Figure 5. Virtual screening of natural product databases using ChemSweet. (A) Flowchart of data processing. (B) Sankey diagram of compounds predicted by the ChemSweet model and the total score calculated according to the scoring rules. (C) Distribution of total scores (blue bars) and percentage of compounds passing different screening thresholds (broken line with triangles). (D) Distribution of predicted results from the sweetness classification model for natural sweeteners. (E) Distribution of results after the ChemSweet virtual screening process for the natural sweetener development scenario. ‘Passed screening’ indicates sweet compounds that were identified by the natural sweetener sweetness classification model and had a total score of ≥10.

Conclusion

In this study, we proposed a new sweetener screening method and successfully constructed ChemSweet, the first multi-level virtual screening platform for sweeteners, which is a natural sweetener analysis platform based on artificial intelligence and cheminformatics, covering ten important physicochemical, sweetness, and safety indexes in the development process of sweeteners, and the constructed AI model achieved excellent performances in the test set.

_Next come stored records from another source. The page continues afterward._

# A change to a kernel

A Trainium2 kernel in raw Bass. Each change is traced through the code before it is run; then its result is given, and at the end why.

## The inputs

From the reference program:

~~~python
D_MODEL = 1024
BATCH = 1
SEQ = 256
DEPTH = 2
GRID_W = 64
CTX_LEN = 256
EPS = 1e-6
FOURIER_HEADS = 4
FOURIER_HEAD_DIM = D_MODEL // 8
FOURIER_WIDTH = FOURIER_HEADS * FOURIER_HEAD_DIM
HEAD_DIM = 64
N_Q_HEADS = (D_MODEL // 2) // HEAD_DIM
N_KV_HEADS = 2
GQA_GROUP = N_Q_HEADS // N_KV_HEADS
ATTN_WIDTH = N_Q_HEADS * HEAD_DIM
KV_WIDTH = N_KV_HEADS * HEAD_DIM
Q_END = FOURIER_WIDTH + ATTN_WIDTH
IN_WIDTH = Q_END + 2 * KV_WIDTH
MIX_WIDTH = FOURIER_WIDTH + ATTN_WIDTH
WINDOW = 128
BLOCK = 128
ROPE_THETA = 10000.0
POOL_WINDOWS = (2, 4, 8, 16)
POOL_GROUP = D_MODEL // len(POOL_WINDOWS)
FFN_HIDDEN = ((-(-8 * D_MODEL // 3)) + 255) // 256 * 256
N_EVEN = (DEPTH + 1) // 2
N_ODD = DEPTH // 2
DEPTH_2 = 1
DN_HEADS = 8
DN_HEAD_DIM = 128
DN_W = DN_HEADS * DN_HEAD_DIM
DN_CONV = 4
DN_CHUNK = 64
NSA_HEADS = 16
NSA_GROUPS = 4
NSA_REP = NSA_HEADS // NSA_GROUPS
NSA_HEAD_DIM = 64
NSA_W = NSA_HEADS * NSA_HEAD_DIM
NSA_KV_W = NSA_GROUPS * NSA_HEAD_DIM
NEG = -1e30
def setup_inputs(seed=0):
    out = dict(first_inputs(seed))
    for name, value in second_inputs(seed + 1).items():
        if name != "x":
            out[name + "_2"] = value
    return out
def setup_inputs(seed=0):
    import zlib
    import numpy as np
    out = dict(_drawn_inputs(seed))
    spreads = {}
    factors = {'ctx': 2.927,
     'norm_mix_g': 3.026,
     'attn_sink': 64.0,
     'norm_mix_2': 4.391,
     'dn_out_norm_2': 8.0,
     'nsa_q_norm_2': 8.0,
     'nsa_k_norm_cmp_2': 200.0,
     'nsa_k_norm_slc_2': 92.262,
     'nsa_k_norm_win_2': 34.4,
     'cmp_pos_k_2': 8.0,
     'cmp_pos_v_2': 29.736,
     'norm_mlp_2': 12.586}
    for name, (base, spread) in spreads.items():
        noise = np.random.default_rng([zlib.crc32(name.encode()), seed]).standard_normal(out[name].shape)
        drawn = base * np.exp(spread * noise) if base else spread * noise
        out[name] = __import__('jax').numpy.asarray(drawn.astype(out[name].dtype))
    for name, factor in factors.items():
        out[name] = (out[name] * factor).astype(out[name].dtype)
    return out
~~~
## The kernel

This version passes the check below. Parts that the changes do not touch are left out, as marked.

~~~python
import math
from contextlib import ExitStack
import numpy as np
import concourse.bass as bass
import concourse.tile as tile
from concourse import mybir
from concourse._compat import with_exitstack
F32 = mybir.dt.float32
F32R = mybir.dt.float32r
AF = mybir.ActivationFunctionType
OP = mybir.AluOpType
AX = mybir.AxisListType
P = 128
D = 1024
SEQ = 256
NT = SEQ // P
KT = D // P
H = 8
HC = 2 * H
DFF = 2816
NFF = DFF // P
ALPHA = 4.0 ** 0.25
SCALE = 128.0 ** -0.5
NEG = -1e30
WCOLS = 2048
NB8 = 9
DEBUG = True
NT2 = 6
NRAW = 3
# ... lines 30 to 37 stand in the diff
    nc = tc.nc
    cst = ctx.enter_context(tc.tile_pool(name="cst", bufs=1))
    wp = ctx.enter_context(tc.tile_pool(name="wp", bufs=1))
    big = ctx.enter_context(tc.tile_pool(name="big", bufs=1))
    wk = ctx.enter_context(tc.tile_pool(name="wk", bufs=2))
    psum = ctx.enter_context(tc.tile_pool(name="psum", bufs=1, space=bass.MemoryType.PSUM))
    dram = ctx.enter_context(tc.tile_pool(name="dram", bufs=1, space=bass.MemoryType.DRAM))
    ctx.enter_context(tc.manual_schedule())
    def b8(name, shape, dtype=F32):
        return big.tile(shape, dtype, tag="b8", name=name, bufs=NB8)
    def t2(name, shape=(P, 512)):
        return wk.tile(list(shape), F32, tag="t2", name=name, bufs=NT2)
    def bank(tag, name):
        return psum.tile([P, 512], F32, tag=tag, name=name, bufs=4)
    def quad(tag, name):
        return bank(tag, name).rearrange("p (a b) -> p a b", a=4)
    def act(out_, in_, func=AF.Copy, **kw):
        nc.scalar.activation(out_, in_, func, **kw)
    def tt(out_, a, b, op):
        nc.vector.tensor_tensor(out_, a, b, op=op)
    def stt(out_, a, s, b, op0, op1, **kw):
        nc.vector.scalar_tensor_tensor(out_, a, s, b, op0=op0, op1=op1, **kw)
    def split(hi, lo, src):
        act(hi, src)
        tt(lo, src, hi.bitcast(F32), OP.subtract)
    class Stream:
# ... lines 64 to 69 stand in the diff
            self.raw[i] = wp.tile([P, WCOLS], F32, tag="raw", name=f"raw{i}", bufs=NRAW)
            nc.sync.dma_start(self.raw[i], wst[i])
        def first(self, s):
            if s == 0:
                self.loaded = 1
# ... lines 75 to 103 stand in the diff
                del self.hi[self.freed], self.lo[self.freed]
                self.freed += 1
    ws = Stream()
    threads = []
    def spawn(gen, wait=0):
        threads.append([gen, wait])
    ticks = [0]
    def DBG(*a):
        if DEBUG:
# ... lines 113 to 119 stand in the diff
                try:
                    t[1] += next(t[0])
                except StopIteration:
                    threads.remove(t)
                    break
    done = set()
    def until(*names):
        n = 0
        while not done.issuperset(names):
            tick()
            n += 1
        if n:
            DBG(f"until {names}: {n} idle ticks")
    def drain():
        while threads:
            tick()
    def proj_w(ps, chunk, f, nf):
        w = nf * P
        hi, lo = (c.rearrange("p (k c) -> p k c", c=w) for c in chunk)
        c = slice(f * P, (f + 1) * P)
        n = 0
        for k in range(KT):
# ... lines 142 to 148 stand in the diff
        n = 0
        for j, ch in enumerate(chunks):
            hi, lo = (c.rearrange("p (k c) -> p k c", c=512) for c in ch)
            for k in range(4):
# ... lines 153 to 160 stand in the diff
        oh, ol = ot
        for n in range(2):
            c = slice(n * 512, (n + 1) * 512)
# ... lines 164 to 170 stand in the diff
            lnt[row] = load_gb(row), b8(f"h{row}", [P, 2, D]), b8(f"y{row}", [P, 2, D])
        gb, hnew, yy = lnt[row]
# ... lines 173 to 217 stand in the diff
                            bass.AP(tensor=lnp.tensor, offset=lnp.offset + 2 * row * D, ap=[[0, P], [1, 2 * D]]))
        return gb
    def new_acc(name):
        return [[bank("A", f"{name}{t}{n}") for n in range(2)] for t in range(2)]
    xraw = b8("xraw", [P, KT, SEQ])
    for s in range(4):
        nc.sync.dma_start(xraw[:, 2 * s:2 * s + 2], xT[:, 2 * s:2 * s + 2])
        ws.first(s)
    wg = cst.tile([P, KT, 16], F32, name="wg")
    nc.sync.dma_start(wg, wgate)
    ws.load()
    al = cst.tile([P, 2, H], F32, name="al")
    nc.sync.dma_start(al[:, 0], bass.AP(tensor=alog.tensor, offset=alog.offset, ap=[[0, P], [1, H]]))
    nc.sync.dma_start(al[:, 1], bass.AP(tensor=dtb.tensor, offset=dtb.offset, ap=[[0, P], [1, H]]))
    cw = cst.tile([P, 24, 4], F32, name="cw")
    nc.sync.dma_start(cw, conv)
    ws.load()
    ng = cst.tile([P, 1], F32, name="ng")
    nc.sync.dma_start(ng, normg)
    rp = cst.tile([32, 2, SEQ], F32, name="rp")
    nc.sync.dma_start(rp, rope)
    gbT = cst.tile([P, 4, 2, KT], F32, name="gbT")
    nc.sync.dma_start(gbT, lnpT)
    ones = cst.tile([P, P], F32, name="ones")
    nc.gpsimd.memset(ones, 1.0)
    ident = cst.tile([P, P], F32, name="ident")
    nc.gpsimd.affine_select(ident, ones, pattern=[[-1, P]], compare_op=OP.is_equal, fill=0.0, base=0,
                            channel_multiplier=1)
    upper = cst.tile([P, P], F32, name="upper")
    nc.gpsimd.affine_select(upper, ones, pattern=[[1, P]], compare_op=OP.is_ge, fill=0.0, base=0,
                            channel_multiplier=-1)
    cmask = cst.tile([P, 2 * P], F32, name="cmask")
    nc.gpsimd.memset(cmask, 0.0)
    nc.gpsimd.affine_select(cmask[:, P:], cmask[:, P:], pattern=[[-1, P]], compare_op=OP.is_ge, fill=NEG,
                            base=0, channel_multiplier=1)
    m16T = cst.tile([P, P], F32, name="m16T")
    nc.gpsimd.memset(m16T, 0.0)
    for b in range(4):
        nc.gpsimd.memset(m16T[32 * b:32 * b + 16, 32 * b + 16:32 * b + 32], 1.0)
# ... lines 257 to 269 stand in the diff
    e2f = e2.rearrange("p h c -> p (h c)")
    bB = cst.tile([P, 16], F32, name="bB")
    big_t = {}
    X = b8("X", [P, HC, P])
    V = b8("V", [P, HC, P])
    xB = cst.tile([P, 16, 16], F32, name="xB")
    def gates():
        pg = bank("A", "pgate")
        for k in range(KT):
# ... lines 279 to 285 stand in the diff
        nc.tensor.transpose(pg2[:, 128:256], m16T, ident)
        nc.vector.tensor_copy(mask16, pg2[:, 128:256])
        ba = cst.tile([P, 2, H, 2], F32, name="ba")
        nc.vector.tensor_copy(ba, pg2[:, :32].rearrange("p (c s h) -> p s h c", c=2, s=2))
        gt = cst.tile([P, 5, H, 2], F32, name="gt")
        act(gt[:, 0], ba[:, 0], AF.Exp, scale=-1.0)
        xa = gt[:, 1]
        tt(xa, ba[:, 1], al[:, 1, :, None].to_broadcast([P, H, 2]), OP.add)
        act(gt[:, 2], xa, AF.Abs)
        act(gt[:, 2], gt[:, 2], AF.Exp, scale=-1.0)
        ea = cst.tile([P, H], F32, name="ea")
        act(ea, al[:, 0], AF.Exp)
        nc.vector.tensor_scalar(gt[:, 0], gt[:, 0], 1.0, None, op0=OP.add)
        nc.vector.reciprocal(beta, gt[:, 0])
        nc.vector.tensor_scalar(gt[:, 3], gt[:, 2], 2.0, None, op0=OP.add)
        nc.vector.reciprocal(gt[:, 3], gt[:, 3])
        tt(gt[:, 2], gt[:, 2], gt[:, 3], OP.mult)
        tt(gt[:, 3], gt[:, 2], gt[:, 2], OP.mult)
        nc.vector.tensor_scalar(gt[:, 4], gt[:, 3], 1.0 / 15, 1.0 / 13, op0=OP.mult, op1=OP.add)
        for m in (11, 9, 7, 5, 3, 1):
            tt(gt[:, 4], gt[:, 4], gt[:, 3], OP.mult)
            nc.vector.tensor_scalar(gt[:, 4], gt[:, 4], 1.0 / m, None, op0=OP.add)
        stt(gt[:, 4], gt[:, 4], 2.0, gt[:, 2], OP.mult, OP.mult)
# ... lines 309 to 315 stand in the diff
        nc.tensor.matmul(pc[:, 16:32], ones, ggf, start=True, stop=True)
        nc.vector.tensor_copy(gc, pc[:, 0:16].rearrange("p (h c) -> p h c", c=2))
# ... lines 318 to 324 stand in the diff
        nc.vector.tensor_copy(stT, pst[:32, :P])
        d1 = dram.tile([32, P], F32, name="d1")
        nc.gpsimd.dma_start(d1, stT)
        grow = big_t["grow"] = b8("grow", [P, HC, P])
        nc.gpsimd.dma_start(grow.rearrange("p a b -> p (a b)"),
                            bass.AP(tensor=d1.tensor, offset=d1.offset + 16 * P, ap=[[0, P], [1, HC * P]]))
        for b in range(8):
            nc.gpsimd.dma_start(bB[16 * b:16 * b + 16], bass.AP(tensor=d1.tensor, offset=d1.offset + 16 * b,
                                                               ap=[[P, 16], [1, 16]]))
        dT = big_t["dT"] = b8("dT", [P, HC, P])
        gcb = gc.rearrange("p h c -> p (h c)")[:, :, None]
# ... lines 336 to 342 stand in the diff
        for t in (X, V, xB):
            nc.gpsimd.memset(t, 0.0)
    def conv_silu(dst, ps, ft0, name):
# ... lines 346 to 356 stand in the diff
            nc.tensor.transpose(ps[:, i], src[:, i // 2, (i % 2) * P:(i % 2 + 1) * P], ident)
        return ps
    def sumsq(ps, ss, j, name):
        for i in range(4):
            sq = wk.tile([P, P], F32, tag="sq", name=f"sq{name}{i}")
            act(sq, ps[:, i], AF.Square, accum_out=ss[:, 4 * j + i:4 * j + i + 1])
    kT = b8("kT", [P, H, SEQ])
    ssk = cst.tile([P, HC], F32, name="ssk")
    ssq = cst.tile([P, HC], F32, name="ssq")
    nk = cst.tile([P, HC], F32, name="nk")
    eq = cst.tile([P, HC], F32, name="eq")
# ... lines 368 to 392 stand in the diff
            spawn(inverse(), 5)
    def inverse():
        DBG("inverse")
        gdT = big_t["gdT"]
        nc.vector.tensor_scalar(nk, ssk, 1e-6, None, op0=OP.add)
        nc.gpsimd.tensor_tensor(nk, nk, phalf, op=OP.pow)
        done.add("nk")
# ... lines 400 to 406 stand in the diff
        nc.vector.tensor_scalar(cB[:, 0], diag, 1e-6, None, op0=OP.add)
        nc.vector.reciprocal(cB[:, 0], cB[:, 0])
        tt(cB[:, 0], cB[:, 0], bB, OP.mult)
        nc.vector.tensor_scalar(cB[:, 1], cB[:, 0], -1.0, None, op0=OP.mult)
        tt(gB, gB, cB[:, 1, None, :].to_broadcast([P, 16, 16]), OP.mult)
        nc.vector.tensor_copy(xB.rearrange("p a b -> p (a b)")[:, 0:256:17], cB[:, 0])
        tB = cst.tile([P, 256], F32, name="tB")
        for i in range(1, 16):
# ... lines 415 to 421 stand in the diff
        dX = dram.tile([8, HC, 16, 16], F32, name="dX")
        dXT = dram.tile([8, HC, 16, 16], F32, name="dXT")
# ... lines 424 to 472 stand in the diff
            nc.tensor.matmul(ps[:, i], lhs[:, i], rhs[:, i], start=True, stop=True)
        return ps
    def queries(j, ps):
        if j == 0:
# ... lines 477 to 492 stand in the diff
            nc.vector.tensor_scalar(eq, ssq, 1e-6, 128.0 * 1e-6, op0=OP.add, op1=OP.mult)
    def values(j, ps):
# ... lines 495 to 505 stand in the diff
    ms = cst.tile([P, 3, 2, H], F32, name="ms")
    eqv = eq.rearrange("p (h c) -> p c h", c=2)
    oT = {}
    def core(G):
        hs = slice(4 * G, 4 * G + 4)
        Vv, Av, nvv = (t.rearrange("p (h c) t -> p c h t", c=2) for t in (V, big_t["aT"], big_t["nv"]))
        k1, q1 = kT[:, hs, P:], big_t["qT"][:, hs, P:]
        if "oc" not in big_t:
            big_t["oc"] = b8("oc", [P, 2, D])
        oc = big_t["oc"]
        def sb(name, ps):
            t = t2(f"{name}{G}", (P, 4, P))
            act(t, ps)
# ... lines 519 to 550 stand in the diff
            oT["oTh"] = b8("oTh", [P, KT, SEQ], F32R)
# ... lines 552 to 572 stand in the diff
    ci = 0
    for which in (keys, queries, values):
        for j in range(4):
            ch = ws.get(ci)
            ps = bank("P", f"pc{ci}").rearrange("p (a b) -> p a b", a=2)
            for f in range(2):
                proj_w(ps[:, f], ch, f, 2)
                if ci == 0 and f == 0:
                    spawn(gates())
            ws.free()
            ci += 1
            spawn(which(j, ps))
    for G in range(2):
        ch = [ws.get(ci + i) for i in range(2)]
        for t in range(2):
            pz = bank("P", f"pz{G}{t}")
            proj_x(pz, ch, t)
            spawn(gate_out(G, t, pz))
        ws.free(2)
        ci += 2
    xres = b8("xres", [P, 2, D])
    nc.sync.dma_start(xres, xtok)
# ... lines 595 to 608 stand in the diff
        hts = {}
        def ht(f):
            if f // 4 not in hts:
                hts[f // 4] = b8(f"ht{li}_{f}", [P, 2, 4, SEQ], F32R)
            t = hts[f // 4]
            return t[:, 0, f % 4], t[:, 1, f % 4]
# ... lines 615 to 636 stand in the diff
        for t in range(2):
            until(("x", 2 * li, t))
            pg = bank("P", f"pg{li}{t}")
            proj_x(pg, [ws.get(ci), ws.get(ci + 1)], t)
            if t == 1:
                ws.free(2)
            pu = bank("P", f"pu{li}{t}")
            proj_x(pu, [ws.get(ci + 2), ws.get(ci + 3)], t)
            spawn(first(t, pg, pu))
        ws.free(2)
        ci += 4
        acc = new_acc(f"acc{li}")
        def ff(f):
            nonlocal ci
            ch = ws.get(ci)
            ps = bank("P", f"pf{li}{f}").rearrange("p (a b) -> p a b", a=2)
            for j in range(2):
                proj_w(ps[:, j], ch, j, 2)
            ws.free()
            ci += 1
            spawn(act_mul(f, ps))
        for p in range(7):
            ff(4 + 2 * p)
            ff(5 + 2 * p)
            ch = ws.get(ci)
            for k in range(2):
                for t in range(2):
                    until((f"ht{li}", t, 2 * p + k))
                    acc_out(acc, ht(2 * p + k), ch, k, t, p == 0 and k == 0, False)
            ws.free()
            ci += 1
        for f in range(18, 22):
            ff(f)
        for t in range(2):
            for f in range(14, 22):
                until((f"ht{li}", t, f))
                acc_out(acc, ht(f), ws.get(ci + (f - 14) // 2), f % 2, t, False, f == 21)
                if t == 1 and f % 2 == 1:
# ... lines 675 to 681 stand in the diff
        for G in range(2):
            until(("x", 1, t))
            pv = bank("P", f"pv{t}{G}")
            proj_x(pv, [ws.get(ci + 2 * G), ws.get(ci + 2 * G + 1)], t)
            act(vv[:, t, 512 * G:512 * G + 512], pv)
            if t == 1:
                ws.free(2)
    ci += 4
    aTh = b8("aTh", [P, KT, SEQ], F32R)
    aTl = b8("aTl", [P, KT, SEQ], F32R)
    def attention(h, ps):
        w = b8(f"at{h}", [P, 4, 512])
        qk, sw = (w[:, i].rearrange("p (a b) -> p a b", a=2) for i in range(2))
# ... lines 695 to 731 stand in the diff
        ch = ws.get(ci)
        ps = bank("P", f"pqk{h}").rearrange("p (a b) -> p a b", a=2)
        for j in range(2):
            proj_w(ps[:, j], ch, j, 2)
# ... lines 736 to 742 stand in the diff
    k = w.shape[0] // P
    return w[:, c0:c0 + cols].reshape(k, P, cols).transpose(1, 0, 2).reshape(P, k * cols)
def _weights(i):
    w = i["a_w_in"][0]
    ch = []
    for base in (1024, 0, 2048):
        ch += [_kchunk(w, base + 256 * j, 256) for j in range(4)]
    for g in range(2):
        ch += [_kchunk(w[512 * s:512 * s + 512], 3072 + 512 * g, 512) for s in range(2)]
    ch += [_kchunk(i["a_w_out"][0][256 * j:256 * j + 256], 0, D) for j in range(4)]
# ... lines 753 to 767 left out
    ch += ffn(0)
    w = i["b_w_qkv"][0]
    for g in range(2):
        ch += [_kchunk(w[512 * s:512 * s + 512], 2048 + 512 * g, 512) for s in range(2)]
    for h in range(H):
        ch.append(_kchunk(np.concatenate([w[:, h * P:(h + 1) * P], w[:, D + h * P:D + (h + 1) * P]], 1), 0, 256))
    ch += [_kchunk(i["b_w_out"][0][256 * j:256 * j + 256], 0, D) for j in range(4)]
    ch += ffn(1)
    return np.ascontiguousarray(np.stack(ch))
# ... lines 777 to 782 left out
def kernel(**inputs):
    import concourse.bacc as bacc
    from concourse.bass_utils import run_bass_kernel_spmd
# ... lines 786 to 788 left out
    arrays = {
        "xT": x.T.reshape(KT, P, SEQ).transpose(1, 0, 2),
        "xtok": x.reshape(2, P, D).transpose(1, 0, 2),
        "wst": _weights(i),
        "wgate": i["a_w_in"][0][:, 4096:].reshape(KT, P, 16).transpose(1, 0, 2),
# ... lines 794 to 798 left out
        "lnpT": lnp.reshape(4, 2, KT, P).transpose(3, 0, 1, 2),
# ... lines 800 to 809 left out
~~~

Excellent performance. Unlike existing tools that are limited to a single flavour profile, ChemSweet can rapidly assess multiple key properties early in the sweetener development process, not only for sweetness, but also for the safety and stability of a specific sweetener class.ChemSweet can accelerate the development process of sweet molecules for the food and pharmaceutical industries by helping to identify superior sweet molecular backbones for the development of healthier, safer, and higher-quality sweeteners. sweetening molecules in the food and pharmaceutical industries.